My estimated NW managed to increase by $28,079 (1.16%) during December. This was despite the stock market weakness that saw my geared stock portfolio decline by -$9,809 (-3.62%), and my superannuation savings drop -$3,814 (-0.33%) despite making the usual monthly SGL and salary sacrifice contributions. The overall increase in NW was due to the local house sales data reflecting the recovery in the Sydney real estate market, hence my half of the estimated valuation for our house increased by $41,458 (5.88%). The increase was unusually large as the local sales data had not been updated last month or two, so this change reflected several months of price adjustment in one hit.
My total estimated NW reached $2.442m, which is a new 'record high' as they like to say when talking about the stock market ;)

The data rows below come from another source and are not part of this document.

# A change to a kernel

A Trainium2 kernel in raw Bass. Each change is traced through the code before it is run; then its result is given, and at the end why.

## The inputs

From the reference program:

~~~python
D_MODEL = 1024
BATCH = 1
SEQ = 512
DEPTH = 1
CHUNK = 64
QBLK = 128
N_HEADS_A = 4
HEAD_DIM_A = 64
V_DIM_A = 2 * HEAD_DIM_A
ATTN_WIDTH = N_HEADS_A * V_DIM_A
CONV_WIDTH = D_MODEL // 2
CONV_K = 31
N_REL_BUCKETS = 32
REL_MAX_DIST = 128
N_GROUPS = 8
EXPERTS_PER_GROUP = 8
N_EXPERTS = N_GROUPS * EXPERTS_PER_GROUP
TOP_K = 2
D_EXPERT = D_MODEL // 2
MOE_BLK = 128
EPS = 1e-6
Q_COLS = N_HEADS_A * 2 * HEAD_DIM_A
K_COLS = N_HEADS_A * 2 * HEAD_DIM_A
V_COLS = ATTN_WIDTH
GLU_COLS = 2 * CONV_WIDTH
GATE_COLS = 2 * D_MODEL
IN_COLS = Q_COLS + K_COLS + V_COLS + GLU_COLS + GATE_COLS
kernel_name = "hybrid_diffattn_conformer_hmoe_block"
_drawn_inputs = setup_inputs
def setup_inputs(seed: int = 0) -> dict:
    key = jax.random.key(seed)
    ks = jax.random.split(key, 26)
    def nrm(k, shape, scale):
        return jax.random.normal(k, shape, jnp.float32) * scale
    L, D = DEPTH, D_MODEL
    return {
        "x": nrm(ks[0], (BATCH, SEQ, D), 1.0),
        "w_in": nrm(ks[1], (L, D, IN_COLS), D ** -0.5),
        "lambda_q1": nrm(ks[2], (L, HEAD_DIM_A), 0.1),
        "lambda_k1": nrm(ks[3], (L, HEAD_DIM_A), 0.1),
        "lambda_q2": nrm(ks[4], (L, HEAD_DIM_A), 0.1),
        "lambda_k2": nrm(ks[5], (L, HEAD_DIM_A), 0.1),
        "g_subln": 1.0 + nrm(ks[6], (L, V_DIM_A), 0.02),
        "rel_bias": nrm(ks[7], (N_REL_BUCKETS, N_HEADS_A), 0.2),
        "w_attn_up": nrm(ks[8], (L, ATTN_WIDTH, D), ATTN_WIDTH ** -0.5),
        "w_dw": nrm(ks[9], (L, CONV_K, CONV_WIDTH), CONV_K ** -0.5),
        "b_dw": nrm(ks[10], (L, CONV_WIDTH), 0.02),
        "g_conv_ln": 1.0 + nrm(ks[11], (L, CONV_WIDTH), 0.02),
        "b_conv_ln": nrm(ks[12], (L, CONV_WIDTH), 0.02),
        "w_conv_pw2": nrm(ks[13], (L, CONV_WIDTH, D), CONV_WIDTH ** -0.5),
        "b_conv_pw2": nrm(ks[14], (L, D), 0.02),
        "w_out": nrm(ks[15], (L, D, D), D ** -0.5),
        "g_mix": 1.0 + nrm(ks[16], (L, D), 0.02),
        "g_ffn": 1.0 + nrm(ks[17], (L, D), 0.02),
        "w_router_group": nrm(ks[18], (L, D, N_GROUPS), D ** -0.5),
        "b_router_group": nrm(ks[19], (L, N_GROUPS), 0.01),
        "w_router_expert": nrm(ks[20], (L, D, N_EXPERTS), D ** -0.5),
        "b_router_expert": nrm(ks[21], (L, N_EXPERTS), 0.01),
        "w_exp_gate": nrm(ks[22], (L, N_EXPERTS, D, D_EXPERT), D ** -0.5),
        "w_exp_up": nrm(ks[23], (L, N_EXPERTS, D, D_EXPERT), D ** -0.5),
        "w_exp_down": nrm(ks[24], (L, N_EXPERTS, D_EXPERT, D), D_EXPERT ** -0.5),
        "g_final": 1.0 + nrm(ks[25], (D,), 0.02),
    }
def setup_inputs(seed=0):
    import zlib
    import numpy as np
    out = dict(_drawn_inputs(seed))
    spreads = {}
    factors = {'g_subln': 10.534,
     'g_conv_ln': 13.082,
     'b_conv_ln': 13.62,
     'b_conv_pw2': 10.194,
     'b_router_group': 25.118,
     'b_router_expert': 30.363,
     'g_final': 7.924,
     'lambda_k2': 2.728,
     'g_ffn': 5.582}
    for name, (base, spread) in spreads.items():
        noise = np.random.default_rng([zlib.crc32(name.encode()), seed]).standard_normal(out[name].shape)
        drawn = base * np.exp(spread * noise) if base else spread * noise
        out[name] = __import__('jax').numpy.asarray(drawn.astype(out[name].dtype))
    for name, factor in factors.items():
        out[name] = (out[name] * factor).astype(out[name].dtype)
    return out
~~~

In the medium term (5 years) the trajectory of my NW will be largely dependent on how the stock market and Sydney real estate perform, as changes in asset prices will dwarf the impact of my savings. In the longer term a lot will also depend on whether the off-the-plan I've put a deposit on ends up being worth more than the purchase price by the time construction is completed in 2023, and how the Sydney property market performs in the next decade or two. Hopefully this investment unit will be 'positively geared' (i.e. the rental return is sufficient to cover the outgoings - loan interest, strata levy, rates etc.) by the time I retire. The completion of a new 'metro' train station close to the unit is due about the same time, so that should help with rental and vacancy rates. On the down side there is quite a lot of new unit (apartment) development occurring in the area, which might affect prices.